S.Taylor wrote:That for the money i probably paid, i should have got the same, but with 3.9 Ghz instead?
No, your i7-3770 has 3.40 ghz with a turbo boost of max 3.90 ghz. I looked this up on Intel's website. What I mean by "second Ghz" is this:
S.Taylor wrote:Intel(R)Core(TM)i7-3770 CPU@3.40GHz 3.GHz.
The part in bold seems to be some kind of typo. I was guessing you had intended to write "3.9 Ghz". Maybe you were not, but in any case the i7-3770 does do 3.9ghz max with turboboost enabled. That means 3.9 ghz if you run something computationally intensive on 1 core, usually for a limited period of time (after which it goes back to 3.4ghz), but you might be able to tweak this in the BIOS.

For normal use you won't notice the difference between 3.4ghz and 3.9ghz, so if it is too confusing at the moment you can simply forget about it for now and come back to it later.
That overclocking what i have (3.4), to 4.2Ghz, is even better (than buying the 3.9 Ghz), but more expensive?
The i7-3770K, which is a different but comparable model, has an unlocked "multiplier" which means you can set it to run at a higher clock rate. However, you need a good cpu cooler for that and you really must know what you're doing. I'm guessing that at this time you are better off not worrying about this.
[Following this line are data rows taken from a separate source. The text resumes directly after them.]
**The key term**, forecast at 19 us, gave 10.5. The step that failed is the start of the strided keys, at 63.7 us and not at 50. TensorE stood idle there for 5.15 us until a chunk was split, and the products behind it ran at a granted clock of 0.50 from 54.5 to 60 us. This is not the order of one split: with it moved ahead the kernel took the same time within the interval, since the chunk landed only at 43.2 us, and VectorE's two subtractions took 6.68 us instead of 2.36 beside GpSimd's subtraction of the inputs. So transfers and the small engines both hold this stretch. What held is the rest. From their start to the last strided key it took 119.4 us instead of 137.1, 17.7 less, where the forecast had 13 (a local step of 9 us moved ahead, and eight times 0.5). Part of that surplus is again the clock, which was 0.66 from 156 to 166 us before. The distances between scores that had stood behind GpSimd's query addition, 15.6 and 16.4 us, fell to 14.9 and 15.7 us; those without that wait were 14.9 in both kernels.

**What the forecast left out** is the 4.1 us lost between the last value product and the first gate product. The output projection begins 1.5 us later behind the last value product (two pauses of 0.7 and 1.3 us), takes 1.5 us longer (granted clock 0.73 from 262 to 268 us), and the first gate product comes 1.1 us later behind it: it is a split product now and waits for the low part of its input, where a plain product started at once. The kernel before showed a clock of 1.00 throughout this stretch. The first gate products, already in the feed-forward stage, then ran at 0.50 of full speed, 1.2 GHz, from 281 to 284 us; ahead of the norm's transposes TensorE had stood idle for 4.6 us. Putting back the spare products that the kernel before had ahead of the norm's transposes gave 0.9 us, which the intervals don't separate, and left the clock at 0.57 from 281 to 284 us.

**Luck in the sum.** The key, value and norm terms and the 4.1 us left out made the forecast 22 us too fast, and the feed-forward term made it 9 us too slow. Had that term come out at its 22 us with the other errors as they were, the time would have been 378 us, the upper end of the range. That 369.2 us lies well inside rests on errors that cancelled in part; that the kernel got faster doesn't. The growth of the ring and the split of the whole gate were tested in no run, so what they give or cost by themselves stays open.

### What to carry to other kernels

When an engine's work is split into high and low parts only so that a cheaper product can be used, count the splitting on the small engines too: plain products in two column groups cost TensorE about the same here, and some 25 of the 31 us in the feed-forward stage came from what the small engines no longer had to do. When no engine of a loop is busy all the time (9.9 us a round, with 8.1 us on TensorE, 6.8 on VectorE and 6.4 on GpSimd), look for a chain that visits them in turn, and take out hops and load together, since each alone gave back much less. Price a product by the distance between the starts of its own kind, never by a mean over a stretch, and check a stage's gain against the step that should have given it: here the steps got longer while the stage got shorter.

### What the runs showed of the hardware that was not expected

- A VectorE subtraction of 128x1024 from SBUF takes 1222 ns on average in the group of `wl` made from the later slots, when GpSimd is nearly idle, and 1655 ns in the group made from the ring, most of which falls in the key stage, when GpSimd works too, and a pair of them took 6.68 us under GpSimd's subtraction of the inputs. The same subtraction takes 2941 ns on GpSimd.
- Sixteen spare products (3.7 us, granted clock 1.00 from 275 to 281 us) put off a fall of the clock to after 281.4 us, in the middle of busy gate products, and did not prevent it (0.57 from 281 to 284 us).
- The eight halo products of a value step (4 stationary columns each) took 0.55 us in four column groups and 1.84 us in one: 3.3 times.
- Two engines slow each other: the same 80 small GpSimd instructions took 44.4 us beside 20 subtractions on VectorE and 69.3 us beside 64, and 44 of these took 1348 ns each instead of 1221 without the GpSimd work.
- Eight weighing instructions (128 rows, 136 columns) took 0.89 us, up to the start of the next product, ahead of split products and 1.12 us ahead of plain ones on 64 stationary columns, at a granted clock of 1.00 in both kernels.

Maybe if you do some reading you could consider this option for your next CPU some years from now (but if you have no time for such reading it probably means you have better things to do, which is just fine, so don't worry ;-)).
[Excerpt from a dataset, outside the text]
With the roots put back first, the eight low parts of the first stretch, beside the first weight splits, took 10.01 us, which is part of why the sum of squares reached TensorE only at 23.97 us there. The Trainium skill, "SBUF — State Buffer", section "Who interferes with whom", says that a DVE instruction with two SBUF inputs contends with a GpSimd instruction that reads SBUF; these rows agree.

i73930k and i73960k are at any rate, faster for chess, but cost alot more?
As long as the engine is multithreaded, 6 physical cores will beat 4 physical cores. Whether you will really notice the difference depends on how you will use your computer for chess. I very much doubt that Carlsen playing against the computer would notice the difference between the engine running on an i7-3770 and the same engine running on an i7-3960X.